Muitos Imperadores japoneses tiveram a chance de assistir a pesca Ukai. Peixes ayu (truta), capturados por cormorões são enviados para a família imperial várias vezes por ano. Dizem que o general Oda Nobunaga tomou os pescadores de Ukai sob seu patrocínio oficial e criou para eles a posição oficial e o título de usho (Mestre de Pesca Cormorão). O Shogun Tokugawa Ieyasu, que estabeleceu o governo nacional do Xogunato Edo (1603-1868), muitas vezes gostava de observar Ukai quando visitava Gifu, e também dava seu patrocínio e proteção aos pescadores. Ele adorava ayu-zushi (sushi de truta) feito em Gifu e ordenou que durante a temporada fossem trazidos para a cidade de Edo (atual Tokyo).
Muitos intelectuais notáveis também amavam assistir a pesca tradicional Ukai. O poeta haicai Matsuo Basho escreveu um famoso haicai quando visitou Gifu e assistiu à pesca do cormorão: “Emocionante ver / mas logo depois vem a tristeza / os barcos Cormorões”. O grande ator Charles Chaplin visitou o Japão duas vezes para assistir à pesca do cormorão e elogiou muito. O conjunto, que compreende 122 peças que são utilizadas para a prática da pesca Ukai, é designado como um importante bem cultural folclórico tangível do Japão, e o rio Nagara é designado como um importante bem cultural folclórico intangível da província de Gifu.
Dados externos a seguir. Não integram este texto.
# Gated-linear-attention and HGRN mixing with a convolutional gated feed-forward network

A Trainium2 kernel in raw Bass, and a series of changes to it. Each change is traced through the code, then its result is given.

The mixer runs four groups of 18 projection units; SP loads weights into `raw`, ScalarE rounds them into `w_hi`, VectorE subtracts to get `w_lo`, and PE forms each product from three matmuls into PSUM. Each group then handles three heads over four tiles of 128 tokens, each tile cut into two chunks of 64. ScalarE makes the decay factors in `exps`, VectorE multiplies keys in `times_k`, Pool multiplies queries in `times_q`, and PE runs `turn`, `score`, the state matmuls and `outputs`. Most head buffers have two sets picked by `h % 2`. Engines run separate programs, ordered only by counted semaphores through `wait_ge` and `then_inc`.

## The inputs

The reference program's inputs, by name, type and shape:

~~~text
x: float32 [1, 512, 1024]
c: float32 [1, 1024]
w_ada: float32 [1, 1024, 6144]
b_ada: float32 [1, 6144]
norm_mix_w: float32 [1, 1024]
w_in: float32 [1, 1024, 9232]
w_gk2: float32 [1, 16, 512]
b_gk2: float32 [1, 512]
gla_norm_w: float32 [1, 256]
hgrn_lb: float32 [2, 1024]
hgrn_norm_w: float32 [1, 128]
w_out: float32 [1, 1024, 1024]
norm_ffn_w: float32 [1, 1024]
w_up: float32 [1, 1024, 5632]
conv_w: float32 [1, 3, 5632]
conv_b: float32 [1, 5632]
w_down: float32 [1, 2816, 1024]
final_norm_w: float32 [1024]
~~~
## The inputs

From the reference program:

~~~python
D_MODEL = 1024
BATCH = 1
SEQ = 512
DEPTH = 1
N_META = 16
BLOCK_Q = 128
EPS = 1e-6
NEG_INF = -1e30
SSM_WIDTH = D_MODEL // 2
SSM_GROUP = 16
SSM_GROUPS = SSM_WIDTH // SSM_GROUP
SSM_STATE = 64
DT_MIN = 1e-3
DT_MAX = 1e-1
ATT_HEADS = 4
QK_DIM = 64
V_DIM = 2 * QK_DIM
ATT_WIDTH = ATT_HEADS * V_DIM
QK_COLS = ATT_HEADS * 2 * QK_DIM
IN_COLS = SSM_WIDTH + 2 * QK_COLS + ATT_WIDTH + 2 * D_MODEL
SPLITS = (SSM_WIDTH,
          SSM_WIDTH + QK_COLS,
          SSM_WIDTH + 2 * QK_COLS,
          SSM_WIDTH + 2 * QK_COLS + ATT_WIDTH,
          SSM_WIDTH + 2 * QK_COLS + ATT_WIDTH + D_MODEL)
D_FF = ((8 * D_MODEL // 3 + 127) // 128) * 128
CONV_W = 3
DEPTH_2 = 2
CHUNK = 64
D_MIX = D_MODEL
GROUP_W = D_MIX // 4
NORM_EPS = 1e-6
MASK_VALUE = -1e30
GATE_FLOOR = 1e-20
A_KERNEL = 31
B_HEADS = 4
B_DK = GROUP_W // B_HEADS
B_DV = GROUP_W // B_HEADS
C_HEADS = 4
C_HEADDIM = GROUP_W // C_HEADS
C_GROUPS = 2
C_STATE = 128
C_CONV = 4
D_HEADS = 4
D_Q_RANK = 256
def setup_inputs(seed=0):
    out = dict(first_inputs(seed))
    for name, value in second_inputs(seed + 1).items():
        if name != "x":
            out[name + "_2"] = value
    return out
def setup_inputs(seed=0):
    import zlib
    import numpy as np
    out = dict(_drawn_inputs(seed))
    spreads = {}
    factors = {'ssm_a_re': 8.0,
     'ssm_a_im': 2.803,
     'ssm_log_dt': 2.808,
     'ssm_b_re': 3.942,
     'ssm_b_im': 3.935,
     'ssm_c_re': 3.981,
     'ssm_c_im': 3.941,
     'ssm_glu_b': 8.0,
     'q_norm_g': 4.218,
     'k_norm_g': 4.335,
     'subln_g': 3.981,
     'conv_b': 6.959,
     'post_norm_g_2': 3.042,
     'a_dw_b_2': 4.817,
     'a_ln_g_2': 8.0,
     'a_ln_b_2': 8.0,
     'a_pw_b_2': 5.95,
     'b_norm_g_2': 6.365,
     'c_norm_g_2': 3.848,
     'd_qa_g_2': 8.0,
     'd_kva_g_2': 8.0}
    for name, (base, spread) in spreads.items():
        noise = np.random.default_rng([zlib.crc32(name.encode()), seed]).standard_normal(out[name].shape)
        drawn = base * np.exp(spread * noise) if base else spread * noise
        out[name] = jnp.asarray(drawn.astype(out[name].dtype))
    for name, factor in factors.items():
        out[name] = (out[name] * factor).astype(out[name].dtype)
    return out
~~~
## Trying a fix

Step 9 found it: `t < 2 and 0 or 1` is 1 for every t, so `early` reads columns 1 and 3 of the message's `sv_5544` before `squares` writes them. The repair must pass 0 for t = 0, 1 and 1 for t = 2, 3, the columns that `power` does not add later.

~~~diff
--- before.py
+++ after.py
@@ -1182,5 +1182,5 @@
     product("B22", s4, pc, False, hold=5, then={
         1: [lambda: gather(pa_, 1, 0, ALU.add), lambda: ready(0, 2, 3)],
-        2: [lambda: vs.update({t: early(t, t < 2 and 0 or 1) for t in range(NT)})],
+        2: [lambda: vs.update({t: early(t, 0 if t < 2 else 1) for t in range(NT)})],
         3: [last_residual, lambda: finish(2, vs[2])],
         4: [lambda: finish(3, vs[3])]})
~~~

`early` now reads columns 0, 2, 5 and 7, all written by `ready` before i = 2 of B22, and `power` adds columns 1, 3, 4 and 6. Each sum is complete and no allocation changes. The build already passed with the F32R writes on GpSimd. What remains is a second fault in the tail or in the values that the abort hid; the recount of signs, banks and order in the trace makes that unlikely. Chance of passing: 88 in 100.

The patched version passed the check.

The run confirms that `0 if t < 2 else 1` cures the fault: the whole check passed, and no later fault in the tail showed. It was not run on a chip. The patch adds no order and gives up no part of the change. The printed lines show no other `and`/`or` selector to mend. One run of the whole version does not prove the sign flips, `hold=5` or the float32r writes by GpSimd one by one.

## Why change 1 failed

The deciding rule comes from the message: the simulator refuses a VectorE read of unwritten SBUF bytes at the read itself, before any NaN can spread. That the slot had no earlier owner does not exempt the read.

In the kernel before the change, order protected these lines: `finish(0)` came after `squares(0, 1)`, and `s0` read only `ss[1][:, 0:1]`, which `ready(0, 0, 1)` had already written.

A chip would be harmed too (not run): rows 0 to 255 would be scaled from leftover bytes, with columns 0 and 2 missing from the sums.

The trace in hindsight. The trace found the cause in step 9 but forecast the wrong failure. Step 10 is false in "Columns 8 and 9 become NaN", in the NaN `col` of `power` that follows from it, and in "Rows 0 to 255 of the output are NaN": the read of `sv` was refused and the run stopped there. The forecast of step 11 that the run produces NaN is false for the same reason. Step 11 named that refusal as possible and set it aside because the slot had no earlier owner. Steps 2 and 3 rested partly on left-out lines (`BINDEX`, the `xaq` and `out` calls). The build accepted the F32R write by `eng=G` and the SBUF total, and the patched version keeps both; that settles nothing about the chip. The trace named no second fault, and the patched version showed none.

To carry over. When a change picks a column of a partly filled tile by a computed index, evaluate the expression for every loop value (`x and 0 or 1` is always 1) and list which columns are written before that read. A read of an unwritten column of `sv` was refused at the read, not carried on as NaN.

Apesar de apreciada por turistas, o ukai, nos últimos anos, tem gerado opiniões controversas em relação ao tratamento que os animais recebem. Em entrevista ao National Geographic a especialista em ética animal, Lori Gruen criticou a pescaria. "Os pássaros pareciam angustiados com o modo como estavam sendo manipulados", disse ela, após assistir a um vídeo da prática. Os pescadores, em contrapartida, defendem a tradição. Eles dizem que massageiam o pescoço do pássaro para relaxá-lo (e facilitar a saída dos peixes). Além disso, afirmam que os donos dos pássaros e os animais funcionam como uma equipe, trabalhando em conjunto. No final do século XiX, o Ministério da Casa Imperial do Japão confiou aos moradores de Gifu a tarefa de preservar a técnica. Até hoje, os descendentes daqueles antigos pescadores recebem o título de “mestre imperial da pesca de corcomão". Segundo Gruen, mesmo tradições culturais seculares deveriam ser revistas caso elas entrem em conflito com as concepções atuais de comportamento e bem-estar de animais. Enquanto as autoridades não definem o destino do ukai, ele segue sendo praticado e dando um novo sentido ao famoso ditado “quem não tem cão, caça com gato" (no caso, pássaro).